Figure 4. Wt1, an upstream candidate for Dmy regulation.

(A) Dmy and Wt1a expression were analysed using several early stage samples (S4-S18) to assess the precise start point of zygotic expression (XX, white columns and XY, grey columns). (B) Differences in Wt1a expression between control (white columns) and Dmy-KD (grey columns) XY embryos during gonadal differentiation (S20-S39) were also analysed by real-time PCR. (C,D) Wt1a specific whole mount ISH of Dmy-KD XY (C) and control XY (D) embryos (stage 22) showed no virtual difference. (E) Luciferase assays using HEK293 cells showed a dose dependent activation of Dmy promoter by Wt1a KTS (−). Graphical data are presented as an average of three independent experiments, each containing triplicates of individual sampling group. Error bars represent SEM. Letters (a–c) above the bars indicate that these groups differ significantly from each other at p < 0.05.

Figure 5. Gsdf and Sox9a2 are potential downstream targets of Dmy.

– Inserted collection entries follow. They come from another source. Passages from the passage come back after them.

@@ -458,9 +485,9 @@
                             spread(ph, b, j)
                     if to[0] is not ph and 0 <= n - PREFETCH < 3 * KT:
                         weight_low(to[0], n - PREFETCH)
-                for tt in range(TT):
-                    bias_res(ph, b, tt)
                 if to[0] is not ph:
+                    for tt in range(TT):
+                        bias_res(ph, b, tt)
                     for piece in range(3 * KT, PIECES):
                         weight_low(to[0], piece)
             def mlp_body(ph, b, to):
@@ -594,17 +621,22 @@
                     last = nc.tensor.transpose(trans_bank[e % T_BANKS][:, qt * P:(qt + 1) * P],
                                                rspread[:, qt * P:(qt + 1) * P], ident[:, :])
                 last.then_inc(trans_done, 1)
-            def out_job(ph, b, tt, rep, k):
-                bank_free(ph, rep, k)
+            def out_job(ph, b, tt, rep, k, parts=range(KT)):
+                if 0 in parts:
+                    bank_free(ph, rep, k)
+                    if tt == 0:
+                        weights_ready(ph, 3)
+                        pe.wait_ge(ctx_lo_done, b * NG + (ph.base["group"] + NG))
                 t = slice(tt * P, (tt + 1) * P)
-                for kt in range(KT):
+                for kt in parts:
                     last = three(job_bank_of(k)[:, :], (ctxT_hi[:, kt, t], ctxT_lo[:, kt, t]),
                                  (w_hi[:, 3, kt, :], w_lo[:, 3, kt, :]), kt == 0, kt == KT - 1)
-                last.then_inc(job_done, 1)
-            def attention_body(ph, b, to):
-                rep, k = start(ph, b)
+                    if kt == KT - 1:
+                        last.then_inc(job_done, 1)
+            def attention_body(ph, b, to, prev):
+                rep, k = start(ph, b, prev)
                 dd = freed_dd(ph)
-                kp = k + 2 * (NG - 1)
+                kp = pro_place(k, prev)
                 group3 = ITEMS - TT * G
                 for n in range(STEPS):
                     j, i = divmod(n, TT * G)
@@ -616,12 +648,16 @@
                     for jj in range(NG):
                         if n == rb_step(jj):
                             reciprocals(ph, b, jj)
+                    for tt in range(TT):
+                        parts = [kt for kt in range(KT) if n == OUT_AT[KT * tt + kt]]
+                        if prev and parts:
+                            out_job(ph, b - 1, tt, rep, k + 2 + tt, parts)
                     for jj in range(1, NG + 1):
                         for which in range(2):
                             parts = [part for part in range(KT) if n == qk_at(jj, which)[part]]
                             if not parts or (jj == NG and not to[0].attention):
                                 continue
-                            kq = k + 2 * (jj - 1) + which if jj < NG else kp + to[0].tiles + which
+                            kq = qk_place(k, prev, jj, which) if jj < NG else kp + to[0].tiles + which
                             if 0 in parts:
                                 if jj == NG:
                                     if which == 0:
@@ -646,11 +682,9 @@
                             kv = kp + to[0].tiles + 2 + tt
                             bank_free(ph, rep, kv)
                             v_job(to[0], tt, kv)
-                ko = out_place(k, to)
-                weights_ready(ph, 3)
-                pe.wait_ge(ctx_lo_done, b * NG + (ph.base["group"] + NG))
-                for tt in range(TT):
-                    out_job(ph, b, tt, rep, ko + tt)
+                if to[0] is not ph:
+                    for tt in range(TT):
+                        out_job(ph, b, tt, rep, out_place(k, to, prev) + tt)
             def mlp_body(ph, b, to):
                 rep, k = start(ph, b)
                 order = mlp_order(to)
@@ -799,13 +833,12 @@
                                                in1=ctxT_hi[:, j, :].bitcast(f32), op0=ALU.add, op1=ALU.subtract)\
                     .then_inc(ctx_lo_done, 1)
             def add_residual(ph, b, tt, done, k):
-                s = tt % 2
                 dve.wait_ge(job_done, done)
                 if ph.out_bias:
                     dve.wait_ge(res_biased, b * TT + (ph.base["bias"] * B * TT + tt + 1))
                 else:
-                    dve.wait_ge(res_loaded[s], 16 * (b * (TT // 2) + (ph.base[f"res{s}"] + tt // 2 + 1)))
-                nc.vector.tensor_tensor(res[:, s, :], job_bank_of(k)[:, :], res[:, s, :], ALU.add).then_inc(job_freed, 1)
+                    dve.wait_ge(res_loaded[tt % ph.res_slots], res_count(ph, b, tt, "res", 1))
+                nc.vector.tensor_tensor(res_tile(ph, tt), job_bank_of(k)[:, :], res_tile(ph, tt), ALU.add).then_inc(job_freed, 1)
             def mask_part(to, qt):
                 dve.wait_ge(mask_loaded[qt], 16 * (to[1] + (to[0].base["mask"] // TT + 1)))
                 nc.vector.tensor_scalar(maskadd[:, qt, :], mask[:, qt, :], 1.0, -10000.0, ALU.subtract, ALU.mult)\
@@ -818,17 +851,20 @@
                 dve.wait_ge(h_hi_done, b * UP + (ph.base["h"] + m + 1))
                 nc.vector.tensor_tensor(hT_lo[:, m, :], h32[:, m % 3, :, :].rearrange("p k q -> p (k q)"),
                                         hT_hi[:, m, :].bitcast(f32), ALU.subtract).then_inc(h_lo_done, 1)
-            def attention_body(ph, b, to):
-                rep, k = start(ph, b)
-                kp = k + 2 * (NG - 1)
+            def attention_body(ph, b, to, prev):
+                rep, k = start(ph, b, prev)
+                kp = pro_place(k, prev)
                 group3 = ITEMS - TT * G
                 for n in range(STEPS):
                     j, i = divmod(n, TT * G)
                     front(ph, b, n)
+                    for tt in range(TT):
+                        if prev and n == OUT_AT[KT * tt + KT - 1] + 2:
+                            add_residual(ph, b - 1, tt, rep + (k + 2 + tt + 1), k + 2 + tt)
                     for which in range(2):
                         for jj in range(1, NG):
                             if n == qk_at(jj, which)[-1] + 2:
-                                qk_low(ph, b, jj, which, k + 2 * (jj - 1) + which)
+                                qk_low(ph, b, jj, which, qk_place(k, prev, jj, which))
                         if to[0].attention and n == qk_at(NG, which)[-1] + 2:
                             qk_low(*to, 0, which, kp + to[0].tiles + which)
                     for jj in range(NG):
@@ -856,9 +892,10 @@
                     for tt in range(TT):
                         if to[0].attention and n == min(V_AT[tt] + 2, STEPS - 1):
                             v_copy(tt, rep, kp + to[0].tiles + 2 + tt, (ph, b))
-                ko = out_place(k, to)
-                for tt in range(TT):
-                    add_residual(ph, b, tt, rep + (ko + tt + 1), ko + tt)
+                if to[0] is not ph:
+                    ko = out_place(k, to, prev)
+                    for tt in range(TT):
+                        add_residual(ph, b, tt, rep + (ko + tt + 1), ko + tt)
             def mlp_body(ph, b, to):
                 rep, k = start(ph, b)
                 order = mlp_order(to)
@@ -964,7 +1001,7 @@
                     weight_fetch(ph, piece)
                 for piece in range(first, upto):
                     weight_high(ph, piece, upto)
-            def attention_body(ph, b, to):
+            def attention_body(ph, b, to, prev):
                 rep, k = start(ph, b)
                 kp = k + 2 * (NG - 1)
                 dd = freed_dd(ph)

(A) In vivo chromatin immunoprecipitation analysis of candidate Dmy targets. Relative expression to control input was calculated using real-time PCR and plotted on the graph. Data are presented as means ± SEM of 4 separate experiments and significances (p < 0.05) are denoted by different letters. (B) Effects of Dmy overexpression on Gsdf and Sox9a2 promoter activity (upper panel) and mRNA transcription (lower panel) were ascertained. (C) Differences in Dmy expression between control (white columns) and olvas-eGFP-Dmy-KD co-injected with Gsdf-cherry and Sox9a2-cyan (grey columns) XY embryos during gonadal differentiation (S20-S39) were assessed using real-time PCR. (D) Representative images showing the germ cell distribution in Olvas-eGFP-control XX, Olvas-eGFP-Dmy-KD-XY embryos at S39 after control (upper panel) and Gsdf/Sox9a2 (lower panel) mRNA injection. Isolated and cluster germ cells are marked with ‘*’ and ‘#’, respectively. Note: Clustered germ cells are representative of female type gonadal development (N = 9/ group). (E) The total number of germ cells was plotted (Y-axis) against different injected groups (X-axis). Data are presented as means of 10 individuals (error bars represent SEM). Different letters (a–d) indicate significant differences from other groups at p < 0.05. Note: C, G, S, and G + S represents PBS, Gsdf-cherry, Sox9a2-cyan, and Gsdf-cherry/Sox9a2-cyan mRNA injected embryos, respectively. (F) The gonadal sexuality of olvas-eGFP-Dmy-KD embryos co-overexpressed with Gsdf-Sox9a2 (N = 7) was assessed at maturity. (Scale bar, 20 μm).